SUPPLIED MATERIAL:

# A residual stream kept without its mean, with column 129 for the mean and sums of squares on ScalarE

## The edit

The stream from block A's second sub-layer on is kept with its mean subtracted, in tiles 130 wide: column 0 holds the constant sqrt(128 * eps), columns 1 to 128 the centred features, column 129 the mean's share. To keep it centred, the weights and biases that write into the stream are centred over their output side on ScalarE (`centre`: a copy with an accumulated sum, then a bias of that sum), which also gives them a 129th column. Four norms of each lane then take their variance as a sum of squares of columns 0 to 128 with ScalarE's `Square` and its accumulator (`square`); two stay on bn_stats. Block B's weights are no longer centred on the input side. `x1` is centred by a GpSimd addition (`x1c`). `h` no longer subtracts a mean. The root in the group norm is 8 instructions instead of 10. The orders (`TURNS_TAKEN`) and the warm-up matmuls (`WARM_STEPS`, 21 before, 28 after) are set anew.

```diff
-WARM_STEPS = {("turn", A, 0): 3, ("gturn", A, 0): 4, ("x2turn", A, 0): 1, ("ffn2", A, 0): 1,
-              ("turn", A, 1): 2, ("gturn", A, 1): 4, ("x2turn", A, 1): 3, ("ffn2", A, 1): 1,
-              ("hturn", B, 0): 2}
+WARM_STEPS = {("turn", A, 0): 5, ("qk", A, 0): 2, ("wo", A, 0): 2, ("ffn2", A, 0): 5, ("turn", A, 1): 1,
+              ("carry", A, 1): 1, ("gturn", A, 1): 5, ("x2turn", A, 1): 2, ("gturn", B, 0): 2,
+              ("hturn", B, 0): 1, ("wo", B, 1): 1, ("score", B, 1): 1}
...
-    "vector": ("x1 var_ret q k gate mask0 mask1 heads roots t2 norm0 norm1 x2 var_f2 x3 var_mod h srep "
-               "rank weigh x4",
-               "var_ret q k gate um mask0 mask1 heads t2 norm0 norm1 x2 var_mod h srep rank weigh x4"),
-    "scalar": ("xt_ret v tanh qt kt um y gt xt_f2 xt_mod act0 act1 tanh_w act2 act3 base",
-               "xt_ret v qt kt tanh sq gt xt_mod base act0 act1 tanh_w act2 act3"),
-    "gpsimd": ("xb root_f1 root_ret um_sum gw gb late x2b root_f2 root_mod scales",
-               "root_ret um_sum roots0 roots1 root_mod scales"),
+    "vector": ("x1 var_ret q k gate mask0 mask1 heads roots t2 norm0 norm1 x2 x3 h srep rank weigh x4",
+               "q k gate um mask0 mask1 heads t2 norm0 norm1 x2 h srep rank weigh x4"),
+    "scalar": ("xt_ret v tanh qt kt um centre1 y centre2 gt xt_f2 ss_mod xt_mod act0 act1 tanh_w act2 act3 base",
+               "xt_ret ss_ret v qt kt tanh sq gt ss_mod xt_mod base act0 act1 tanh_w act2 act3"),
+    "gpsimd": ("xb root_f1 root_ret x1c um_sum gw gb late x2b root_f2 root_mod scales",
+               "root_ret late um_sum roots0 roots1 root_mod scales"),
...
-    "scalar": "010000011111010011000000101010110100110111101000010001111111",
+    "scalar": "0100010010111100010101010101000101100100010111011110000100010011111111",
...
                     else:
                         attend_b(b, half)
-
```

WORK ORDER: The whole listing above is to be transcribed exactly, line for line.

RESULT BELOW:
# A residual stream kept without its mean, with column 129 for the mean and sums of squares on ScalarE

## The edit

The stream from block A's second sub-layer on is kept with its mean subtracted, in tiles 130 wide: column 0 holds the constant sqrt(128 * eps), columns 1 to 128 the centred features, column 129 the mean's share. To keep it centred, the weights and biases that write into the stream are centred over their output side on ScalarE (`centre`: a copy with an accumulated sum, then a bias of that sum), which also gives them a 129th column. Four norms of each lane then take their variance as a sum of squares of columns 0 to 128 with ScalarE's `Square` and its accumulator (`square`); two stay on bn_stats. Block B's weights are no longer centred on the input side. `x1` is centred by a GpSimd addition (`x1c`). `h` no longer subtracts a mean. The root in the group norm is 8 instructions instead of 10. The orders (`TURNS_TAKEN`) and the warm-up matmuls (`WARM_STEPS`, 21 before, 28 after) are set anew.

```diff
-WARM_STEPS = {("turn", A, 0): 3, ("gturn", A, 0): 4, ("x2turn", A, 0): 1, ("ffn2", A, 0): 1,
-              ("turn", A, 1): 2, ("gturn", A, 1): 4, ("x2turn", A, 1): 3, ("ffn2", A, 1): 1,
-              ("hturn", B, 0): 2}
+WARM_STEPS = {("turn", A, 0): 5, ("qk", A, 0): 2, ("wo", A, 0): 2, ("ffn2", A, 0): 5, ("turn", A, 1): 1,
+              ("carry", A, 1): 1, ("gturn", A, 1): 5, ("x2turn", A, 1): 2, ("gturn", B, 0): 2,
+              ("hturn", B, 0): 1, ("wo", B, 1): 1, ("score", B, 1): 1}
...
-    "vector": ("x1 var_ret q k gate mask0 mask1 heads roots t2 norm0 norm1 x2 var_f2 x3 var_mod h srep "
-               "rank weigh x4",
-               "var_ret q k gate um mask0 mask1 heads t2 norm0 norm1 x2 var_mod h srep rank weigh x4"),
-    "scalar": ("xt_ret v tanh qt kt um y gt xt_f2 xt_mod act0 act1 tanh_w act2 act3 base",
-               "xt_ret v qt kt tanh sq gt xt_mod base act0 act1 tanh_w act2 act3"),
-    "gpsimd": ("xb root_f1 root_ret um_sum gw gb late x2b root_f2 root_mod scales",
-               "root_ret um_sum roots0 roots1 root_mod scales"),
+    "vector": ("x1 var_ret q k gate mask0 mask1 heads roots t2 norm0 norm1 x2 x3 h srep rank weigh x4",
+               "q k gate um mask0 mask1 heads t2 norm0 norm1 x2 h srep rank weigh x4"),
+    "scalar": ("xt_ret v tanh qt kt um centre1 y centre2 gt xt_f2 ss_mod xt_mod act0 act1 tanh_w act2 act3 base",
+               "xt_ret ss_ret v qt kt tanh sq gt ss_mod xt_mod base act0 act1 tanh_w act2 act3"),
+    "gpsimd": ("xb root_f1 root_ret x1c um_sum gw gb late x2b root_f2 root_mod scales",
+               "root_ret late um_sum roots0 roots1 root_mod scales"),
...
-    "scalar": "010000011111010011000000101010110100110111101000010001111111",
+    "scalar": "0100010010111100010101010101000101100100010111011110000100010011111111",
...
                     else:
                         attend_b(b, half)
-
```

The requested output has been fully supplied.